Wacana kenaikan BBM subsidi 90% dipastikan akan terjadi. Namun ada solusi lain yang bisa dilakukan yaitu, BBM subsidi hanya boleh dikonsumsi untuk roda dua dan transportasi umum. Sedangkan roda empat kendaraan pribadi dialihkan untuk membeli BBM nonsubsidi.
Selain berdampak pada kenaikan inflasi, kenaikan BBM pasti akan berdampak pada sosial, dan ekonomi kerakyatan. Jika kenaikan pertalite mencapai Rp10.000-an per liter maka inflasi Bali akan naik 0,97% (mtm) dan 7,5% (yoy).
Kenaikan inflasi ini akan menurunkan daya beli masyarakat karena pendapatan riil masyarakat akan turun. Hal ini tentunya akan mempengaruhi tingkat konsumsi masyarakat dan pemulihan ekonomi Bali.
Sementara Bank Indonesia mengumumkan kenaikan suku bunga BI menjadi 3,75 persen. Dikutip dari website resmi Bank Indonesia, keputusan kenaikan
suku bunga tersebut sebagai langkah preemptive dan forward looking untuk memitigasi risiko peningkatan inflasi inti dan ekspektasi inflasi akibat kenaikan harga Bahan Bakar Minyak (BBM) nonsubsidi dan inflasi volatile food.
Selain itu untuk memperkuat kebijakan stabilisasi nilai tukar Rupiah agar sejalan dengan nilai fundamentalnya. Sebab saat ini ketidakpastian pasar keuangan global masih sangat tinggi di tengah pertumbuhan ekonomi domestik yang semakin kuat.

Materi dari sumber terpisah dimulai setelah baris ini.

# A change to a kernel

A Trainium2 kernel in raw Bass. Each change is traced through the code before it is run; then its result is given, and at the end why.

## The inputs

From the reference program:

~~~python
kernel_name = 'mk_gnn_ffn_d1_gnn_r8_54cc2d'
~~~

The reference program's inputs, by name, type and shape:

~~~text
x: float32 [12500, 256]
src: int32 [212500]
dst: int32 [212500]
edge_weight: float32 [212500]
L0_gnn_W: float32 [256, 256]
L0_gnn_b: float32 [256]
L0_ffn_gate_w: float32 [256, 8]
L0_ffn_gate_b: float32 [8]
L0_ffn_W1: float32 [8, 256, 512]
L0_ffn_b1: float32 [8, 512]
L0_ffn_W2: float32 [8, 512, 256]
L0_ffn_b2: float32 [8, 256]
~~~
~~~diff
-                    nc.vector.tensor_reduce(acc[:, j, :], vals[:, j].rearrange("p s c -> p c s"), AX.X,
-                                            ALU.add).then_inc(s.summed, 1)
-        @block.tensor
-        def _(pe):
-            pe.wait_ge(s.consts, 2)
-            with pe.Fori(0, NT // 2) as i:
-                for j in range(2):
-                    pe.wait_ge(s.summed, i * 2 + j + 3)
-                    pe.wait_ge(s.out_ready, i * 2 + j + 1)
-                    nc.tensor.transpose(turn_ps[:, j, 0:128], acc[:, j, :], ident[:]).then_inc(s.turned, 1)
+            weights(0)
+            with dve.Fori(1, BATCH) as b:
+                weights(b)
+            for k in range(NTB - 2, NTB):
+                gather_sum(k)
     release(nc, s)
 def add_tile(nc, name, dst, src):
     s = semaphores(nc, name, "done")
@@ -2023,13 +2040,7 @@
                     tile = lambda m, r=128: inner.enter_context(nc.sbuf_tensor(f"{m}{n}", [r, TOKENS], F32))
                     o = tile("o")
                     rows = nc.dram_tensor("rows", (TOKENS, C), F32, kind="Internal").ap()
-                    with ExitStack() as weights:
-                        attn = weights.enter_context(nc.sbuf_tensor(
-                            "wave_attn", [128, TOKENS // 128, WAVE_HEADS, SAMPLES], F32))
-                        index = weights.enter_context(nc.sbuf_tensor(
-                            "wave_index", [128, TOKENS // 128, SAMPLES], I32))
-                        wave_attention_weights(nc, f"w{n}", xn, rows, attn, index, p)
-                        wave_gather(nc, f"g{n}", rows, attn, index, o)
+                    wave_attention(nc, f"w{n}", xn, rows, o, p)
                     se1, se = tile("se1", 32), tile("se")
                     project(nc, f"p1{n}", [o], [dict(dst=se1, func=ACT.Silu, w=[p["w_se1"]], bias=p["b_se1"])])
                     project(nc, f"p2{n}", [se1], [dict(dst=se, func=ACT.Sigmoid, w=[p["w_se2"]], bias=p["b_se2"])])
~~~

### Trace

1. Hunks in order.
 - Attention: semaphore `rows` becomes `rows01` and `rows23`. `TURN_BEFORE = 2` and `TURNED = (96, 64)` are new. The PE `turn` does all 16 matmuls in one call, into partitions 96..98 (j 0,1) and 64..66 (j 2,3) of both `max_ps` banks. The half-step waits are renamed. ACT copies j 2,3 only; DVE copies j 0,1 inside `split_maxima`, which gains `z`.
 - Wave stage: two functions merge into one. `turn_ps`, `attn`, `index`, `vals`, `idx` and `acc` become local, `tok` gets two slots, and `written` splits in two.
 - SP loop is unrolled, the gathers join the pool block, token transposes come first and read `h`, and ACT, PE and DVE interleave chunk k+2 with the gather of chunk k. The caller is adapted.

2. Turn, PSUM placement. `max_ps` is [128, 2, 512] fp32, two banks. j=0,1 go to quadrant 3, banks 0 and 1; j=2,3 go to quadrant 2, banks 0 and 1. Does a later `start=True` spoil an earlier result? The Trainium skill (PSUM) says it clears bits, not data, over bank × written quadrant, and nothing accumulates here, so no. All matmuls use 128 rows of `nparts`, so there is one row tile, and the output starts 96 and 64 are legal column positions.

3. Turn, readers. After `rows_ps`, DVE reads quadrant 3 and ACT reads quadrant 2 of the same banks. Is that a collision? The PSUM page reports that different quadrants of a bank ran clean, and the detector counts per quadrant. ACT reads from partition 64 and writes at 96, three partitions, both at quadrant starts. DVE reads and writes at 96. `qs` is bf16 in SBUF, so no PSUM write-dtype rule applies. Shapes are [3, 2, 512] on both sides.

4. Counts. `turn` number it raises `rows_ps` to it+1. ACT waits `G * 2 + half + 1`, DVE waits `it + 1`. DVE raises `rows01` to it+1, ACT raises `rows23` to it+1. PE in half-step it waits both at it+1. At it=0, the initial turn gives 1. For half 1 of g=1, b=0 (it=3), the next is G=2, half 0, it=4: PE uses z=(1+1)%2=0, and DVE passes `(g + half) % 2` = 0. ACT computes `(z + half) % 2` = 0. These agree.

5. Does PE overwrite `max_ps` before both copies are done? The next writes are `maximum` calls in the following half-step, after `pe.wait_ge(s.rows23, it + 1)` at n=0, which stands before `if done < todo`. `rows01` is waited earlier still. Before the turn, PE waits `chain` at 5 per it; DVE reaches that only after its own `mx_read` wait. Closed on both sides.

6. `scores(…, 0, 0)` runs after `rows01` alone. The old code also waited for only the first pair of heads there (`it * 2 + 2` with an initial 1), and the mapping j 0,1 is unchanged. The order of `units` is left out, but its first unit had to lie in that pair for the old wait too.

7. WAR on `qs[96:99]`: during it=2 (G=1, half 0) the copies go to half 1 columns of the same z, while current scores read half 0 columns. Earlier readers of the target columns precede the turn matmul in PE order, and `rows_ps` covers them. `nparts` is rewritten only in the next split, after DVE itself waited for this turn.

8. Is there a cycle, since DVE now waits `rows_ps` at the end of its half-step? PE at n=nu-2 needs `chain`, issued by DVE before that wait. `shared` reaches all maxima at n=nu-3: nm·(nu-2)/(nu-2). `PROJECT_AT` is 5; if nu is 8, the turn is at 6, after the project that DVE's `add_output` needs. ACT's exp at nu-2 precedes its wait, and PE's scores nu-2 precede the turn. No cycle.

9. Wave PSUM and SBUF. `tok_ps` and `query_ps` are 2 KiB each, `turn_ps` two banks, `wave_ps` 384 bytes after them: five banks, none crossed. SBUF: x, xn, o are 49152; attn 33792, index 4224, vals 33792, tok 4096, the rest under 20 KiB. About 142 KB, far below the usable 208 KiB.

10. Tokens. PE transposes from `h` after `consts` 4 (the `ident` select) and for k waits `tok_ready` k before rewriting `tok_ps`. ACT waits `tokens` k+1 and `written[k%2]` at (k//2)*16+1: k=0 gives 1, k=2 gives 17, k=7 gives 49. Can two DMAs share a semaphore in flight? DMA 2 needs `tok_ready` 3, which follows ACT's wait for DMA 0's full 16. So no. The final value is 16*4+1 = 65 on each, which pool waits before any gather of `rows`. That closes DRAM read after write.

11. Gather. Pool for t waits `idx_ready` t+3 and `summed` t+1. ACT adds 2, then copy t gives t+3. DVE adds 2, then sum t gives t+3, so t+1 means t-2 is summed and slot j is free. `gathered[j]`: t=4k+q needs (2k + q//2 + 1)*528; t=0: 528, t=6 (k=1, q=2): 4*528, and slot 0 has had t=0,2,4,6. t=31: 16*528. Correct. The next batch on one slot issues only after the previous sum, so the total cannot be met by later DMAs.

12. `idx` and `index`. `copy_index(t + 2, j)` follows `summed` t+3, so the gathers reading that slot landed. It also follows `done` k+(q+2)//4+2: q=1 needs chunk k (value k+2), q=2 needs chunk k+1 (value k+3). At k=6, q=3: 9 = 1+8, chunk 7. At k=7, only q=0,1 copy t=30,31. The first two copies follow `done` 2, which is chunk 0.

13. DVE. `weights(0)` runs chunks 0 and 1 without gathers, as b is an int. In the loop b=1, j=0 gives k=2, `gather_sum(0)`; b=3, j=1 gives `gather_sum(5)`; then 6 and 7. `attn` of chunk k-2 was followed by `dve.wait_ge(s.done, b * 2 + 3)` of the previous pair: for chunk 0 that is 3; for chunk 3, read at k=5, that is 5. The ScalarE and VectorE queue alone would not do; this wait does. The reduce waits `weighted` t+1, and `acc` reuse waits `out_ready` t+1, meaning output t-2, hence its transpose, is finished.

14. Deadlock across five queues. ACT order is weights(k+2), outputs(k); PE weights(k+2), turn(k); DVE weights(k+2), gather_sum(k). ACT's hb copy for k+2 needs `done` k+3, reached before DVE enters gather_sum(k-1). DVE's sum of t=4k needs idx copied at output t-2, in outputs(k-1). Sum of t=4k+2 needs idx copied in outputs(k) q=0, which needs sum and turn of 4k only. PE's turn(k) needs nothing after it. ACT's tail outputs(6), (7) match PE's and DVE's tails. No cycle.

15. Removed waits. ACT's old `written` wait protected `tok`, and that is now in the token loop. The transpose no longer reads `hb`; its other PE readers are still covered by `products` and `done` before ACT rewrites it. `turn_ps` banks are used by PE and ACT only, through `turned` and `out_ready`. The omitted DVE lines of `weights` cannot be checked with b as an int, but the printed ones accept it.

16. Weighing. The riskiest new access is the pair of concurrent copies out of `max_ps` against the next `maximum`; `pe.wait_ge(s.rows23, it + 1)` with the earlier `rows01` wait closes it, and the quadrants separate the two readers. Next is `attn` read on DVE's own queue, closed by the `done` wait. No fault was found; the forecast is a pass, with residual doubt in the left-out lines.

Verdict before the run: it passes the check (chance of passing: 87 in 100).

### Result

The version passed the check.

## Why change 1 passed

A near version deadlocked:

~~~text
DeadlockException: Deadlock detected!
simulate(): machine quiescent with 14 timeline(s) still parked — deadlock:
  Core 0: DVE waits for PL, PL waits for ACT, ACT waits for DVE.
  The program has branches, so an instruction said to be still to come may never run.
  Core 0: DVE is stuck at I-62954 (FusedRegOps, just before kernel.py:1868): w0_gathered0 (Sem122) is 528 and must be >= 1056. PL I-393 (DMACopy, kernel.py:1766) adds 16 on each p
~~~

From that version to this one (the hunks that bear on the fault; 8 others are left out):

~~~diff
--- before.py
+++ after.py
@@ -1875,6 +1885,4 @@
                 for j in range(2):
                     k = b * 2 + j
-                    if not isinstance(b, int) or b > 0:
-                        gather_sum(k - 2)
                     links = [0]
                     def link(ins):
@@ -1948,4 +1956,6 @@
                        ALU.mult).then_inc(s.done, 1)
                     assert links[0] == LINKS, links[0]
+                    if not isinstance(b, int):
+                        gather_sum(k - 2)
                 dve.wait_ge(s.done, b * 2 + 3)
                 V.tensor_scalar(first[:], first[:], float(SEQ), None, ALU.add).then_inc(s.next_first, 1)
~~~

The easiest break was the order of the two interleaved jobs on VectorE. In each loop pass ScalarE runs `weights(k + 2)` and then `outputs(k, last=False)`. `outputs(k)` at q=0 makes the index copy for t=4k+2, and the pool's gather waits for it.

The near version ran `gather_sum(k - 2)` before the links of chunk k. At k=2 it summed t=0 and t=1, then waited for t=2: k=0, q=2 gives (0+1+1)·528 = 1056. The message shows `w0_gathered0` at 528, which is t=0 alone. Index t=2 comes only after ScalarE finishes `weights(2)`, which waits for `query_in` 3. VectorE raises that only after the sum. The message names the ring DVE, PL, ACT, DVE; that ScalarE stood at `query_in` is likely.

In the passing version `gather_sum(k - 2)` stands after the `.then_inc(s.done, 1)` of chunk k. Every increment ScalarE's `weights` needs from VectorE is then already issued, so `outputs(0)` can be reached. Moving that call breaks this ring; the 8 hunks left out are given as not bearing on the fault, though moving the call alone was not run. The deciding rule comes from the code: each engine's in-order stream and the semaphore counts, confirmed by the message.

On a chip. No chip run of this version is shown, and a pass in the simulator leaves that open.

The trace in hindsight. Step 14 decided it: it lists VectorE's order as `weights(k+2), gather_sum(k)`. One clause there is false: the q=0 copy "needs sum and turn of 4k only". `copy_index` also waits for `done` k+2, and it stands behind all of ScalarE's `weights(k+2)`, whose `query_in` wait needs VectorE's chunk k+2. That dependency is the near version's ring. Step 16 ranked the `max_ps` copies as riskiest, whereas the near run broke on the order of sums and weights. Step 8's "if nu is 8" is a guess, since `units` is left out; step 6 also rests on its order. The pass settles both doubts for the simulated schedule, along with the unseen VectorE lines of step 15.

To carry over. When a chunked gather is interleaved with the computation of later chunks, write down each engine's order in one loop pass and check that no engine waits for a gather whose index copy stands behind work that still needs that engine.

Kondisi eksternal ini akan sangat mempengaruhi ekonomi Bali. Apalagi pelaku usaha di Bali belum menemukan titik terang terkait permasalahan yang
dihadapi yakni restrukturisasi kredit yang akan segera berakhir serta tambahan modal yang tak kunjung cair dari perbankan. (Citta Maya/balipost)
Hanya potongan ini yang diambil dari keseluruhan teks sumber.